"""

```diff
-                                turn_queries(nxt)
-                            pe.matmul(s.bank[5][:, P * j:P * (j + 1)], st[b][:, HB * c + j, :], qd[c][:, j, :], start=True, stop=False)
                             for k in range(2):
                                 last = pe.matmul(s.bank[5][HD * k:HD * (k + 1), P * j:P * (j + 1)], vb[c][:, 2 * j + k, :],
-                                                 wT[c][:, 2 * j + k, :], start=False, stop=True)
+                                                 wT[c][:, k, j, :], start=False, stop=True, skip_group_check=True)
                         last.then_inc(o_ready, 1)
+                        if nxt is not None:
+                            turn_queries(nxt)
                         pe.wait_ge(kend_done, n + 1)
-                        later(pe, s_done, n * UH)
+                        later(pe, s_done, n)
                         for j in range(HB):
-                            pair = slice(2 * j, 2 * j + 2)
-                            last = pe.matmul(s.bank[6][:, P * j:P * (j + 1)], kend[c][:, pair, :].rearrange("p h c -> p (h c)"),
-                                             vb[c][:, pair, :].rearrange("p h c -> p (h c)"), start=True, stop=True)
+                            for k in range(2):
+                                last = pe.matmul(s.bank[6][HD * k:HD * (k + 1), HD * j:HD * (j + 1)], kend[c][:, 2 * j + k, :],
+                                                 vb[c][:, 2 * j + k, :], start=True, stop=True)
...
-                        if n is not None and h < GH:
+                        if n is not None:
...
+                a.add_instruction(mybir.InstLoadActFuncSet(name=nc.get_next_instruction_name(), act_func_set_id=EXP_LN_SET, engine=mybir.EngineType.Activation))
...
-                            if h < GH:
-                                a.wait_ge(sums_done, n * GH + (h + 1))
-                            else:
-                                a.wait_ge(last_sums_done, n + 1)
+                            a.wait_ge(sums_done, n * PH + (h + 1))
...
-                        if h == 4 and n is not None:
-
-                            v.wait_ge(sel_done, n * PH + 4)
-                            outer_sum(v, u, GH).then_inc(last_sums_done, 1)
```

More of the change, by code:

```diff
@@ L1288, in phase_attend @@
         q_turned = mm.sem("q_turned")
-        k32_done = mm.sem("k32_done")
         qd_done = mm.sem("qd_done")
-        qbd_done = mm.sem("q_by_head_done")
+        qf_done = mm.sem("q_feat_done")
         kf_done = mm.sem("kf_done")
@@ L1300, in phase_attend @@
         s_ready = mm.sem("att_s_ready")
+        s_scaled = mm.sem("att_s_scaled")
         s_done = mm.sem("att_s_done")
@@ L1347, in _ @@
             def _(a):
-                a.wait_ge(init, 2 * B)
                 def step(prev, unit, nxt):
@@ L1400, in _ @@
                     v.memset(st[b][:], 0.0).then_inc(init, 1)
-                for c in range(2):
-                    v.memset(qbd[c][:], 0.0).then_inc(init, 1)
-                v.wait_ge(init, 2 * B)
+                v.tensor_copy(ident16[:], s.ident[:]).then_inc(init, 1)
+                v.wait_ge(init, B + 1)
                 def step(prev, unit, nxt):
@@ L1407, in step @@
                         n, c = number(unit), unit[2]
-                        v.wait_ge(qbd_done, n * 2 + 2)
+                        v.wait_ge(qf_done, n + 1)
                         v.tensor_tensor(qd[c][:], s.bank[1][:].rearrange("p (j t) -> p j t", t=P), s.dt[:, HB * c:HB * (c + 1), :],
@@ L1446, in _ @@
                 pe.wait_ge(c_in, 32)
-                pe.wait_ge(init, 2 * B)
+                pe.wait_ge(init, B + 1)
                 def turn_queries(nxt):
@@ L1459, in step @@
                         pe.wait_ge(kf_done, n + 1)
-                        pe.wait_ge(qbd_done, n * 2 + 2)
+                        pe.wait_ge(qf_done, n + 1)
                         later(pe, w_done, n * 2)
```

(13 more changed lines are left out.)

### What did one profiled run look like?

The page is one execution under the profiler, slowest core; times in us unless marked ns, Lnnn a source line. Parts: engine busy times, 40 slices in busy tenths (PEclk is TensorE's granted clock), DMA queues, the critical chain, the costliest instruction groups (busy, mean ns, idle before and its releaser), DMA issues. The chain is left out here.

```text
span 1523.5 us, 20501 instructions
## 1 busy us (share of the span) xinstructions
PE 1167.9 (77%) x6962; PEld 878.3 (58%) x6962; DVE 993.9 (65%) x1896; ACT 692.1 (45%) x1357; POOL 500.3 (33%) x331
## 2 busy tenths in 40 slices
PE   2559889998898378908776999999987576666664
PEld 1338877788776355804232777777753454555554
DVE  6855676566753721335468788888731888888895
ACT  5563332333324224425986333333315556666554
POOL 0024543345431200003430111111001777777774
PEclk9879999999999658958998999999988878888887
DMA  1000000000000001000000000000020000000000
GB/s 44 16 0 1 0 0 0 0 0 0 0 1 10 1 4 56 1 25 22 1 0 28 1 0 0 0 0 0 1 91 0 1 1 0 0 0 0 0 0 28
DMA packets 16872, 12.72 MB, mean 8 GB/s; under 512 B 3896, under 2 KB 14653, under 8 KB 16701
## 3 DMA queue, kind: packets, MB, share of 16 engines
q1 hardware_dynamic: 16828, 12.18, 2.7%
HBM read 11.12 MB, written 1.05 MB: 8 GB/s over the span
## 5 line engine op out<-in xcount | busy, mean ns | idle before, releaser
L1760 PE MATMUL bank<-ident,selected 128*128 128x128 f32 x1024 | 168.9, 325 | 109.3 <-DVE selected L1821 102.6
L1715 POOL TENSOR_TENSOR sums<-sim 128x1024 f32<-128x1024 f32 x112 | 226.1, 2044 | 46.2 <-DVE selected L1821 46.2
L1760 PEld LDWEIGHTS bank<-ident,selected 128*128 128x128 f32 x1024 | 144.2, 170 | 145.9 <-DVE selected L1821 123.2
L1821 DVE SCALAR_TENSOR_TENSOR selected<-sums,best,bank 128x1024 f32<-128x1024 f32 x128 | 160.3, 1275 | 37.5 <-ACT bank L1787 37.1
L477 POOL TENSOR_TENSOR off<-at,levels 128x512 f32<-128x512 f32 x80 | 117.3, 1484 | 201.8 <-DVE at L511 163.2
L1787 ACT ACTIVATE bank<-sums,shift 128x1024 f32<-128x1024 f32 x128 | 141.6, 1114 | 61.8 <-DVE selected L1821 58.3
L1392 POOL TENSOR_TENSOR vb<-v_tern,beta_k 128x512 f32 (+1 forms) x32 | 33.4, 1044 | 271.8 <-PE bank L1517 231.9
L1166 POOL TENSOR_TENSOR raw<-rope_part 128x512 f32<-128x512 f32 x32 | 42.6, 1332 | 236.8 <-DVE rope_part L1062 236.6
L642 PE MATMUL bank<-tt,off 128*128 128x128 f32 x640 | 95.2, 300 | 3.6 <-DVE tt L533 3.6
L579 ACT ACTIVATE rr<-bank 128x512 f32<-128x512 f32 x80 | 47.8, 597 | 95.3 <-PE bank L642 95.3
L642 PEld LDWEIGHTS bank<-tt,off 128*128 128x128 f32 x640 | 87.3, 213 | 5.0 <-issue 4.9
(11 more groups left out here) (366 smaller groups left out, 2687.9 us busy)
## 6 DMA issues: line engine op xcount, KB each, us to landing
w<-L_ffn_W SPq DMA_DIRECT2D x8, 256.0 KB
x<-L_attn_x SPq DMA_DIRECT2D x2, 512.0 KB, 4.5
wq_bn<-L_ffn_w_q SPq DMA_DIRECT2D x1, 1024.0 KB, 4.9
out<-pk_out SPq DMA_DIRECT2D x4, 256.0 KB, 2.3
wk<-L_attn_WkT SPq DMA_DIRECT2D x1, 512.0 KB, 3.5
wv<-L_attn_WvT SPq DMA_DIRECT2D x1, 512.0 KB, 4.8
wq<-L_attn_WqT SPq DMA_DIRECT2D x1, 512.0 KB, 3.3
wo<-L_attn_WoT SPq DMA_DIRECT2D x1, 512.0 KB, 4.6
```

"""

Search the data above for the word "step", then gather each line in which it appears.

                 def step(prev, unit, nxt):
                 def step(prev, unit, nxt):
@@ L1407, in step @@
@@ L1459, in step @@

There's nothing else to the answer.